I am trying to reproduce the results of this article: https://arxiv.org/pdf/1607.06520.pdf
In particular, this part:
To determine the gender subspace, we took ten difference vectors of paired pairs and calculated its main components (PC). As shown in Figure 6, there is one direction that explains the large dispersion of these vectors. The first eigenvalue is much larger than the others.

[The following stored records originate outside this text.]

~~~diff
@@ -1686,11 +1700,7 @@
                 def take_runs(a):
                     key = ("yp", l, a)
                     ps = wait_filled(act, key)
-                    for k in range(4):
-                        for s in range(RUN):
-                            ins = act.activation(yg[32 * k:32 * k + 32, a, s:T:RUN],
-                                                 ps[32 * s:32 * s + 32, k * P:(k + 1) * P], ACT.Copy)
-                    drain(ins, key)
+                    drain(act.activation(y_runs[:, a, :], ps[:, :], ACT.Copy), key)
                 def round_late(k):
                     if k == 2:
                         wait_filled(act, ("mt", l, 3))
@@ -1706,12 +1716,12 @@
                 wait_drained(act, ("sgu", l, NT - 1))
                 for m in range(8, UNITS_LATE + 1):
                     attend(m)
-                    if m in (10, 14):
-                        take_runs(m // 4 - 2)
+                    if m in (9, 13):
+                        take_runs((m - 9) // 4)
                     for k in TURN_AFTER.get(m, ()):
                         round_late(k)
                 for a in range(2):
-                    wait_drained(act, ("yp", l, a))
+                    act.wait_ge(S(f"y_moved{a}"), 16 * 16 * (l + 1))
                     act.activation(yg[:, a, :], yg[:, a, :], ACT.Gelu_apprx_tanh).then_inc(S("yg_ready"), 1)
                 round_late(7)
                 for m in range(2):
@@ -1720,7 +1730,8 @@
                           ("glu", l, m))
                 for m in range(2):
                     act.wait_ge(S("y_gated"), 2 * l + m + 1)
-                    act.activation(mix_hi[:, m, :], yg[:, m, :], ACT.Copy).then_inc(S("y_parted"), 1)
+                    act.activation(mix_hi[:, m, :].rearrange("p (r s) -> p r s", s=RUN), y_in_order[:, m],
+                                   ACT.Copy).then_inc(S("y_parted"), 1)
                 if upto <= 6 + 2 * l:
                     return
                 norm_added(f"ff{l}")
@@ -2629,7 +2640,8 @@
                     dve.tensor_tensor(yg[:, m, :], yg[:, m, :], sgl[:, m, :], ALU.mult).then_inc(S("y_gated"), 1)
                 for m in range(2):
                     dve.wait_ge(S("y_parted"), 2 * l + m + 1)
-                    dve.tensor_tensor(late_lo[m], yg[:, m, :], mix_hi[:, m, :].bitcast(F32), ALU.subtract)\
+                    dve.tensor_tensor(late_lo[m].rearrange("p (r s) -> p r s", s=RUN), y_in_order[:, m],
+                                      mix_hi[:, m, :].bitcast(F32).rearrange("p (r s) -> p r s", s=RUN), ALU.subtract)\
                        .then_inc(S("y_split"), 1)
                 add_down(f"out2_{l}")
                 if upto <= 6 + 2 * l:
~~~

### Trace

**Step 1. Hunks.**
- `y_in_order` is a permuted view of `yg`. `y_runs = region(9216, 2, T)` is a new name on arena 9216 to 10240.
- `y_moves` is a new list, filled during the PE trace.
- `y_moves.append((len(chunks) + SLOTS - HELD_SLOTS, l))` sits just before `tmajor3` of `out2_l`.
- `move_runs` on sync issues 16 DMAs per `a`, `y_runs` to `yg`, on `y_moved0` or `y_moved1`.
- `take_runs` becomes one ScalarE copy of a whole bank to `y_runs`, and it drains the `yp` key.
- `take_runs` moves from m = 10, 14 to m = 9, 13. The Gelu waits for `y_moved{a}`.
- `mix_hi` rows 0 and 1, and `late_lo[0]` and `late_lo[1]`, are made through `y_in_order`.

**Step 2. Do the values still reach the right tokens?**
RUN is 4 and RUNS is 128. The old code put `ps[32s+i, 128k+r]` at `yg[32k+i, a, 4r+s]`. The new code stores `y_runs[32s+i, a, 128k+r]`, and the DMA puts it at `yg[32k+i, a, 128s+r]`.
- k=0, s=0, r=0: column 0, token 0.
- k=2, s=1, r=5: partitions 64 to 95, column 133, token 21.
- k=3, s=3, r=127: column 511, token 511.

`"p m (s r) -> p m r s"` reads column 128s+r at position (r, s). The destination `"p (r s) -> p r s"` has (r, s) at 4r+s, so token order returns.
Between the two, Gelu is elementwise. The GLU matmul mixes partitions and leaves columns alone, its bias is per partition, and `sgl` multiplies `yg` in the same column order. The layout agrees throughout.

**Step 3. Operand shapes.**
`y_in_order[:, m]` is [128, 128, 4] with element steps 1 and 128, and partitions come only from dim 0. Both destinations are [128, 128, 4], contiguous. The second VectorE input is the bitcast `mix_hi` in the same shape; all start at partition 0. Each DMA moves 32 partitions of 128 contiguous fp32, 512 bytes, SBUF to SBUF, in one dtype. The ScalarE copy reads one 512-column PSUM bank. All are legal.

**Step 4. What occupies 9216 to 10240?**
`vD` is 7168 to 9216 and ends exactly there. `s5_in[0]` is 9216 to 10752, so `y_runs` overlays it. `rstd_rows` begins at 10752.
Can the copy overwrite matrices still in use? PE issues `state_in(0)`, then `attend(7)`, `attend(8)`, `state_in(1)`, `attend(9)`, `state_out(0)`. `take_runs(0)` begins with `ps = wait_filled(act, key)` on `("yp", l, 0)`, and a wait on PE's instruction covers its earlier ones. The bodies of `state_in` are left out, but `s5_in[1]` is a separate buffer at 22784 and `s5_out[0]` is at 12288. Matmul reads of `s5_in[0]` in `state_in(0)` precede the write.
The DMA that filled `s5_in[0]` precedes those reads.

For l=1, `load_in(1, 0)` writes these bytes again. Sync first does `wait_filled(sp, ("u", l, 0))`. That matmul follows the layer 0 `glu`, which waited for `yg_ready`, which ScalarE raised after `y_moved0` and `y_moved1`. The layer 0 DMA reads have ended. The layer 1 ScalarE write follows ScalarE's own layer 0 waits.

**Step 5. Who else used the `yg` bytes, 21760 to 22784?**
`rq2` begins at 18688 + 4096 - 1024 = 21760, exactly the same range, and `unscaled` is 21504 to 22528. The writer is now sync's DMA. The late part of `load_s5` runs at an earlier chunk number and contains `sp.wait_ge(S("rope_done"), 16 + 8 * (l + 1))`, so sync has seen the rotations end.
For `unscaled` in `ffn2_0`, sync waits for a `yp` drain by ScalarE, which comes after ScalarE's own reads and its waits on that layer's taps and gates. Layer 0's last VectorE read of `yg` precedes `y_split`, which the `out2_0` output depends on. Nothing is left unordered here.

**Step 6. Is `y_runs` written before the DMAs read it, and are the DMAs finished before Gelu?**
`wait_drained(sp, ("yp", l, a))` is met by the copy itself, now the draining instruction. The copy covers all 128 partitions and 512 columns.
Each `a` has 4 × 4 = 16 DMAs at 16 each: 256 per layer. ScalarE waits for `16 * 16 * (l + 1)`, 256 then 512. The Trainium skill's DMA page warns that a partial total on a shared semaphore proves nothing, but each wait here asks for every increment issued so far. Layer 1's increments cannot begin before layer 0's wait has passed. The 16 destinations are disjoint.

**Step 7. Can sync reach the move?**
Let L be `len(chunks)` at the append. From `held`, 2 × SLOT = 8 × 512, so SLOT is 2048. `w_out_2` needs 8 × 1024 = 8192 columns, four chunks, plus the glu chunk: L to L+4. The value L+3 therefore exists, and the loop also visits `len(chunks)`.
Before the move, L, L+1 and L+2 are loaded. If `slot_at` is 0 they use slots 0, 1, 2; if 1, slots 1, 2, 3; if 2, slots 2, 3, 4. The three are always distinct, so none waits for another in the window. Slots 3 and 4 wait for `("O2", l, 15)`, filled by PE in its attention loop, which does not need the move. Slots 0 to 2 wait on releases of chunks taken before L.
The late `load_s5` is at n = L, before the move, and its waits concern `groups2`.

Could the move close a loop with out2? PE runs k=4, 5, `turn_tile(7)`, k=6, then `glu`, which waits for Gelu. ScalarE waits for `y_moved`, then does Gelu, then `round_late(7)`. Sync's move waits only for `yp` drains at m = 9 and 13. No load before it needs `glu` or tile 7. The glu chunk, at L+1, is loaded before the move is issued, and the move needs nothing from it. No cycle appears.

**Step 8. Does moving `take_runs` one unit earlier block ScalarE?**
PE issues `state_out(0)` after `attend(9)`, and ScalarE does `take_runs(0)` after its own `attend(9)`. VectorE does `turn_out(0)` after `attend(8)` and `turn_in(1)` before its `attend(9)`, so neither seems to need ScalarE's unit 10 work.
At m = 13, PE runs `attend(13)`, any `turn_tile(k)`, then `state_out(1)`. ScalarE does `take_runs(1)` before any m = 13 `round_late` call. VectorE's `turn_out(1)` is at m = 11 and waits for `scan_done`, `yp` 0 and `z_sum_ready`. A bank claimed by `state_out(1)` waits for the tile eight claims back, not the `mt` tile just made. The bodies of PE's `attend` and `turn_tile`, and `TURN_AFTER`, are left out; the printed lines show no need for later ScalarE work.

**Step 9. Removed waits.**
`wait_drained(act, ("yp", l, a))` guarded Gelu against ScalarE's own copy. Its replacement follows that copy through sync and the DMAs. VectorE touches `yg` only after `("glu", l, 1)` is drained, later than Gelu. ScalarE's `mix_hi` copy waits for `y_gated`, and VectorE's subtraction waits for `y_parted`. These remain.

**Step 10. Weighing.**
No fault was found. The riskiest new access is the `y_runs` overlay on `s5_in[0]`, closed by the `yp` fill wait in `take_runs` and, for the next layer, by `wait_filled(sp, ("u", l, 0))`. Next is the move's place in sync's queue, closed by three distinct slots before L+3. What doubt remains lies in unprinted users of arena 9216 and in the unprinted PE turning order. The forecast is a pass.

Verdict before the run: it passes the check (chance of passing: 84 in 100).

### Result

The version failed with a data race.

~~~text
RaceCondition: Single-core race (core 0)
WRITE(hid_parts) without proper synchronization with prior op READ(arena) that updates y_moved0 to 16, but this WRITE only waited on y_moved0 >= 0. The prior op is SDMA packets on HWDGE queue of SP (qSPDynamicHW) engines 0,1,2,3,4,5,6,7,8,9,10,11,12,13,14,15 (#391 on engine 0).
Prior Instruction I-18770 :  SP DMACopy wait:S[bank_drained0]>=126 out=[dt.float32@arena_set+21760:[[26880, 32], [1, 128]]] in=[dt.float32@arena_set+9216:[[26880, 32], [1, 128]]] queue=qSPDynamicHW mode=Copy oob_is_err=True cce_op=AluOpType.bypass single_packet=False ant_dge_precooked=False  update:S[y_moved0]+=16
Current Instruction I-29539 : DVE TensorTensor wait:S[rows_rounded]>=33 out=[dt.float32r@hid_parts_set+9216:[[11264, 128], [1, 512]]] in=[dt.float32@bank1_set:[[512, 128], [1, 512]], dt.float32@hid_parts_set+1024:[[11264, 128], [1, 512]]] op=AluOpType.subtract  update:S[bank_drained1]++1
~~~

I use the same set of word vectors as the authors (Google News Corpus, 300 dimensions) that I upload to word2vec.
The "decimal difference vectors of gender pairs" referenced by the authors are calculated from the following pairs of words:

I calculated the differences between each normalized vector as follows:
model = gensim.models.KeyedVectors.load_word2vec_format('GoogleNews-vectors- negative300.bin', binary = True) model.init_sims() pairs = [('she', 'he'), ('her', 'his'), ('woman', 'man'), ('Mary', 'John'), ('herself', 'himself'), ('daughter', 'son'), ('mother', 'father'), ('gal', 'guy'), ('girl', 'boy'), ('female', 'male')] difference_matrix = np.array([model.word_vec(a[0], use_norm=True) - model.word_vec(a[1], use_norm=True) for a in pairs])
Then I perform PCA on the resulting matrix with 10 components according to the document:
from sklearn.decomposition import PCA pca = PCA(n_components=10) pca.fit(difference_matrix)
However, I get very different results when I look at pca.explained_variance_ratio_ :
array([ 2.83391436e-01, 2.48616155e-01, 1.90642492e-01, 9.98411858e-02, 5.61260498e-02, 5.29706681e-02, 2.75670634e-02, 2.21957722e-02, 1.86491774e-02, 1.99108478e-32])
or with the schedule:

The first component accounts for less than 30% of the variance when it should be above 60%!
The results that I get are similar to what I get when I try to do ATP on randomly selected vectors, so I have to do something wrong, but I canβt understand what.
Note. I tried without the normalization of vectors, but I get the same results.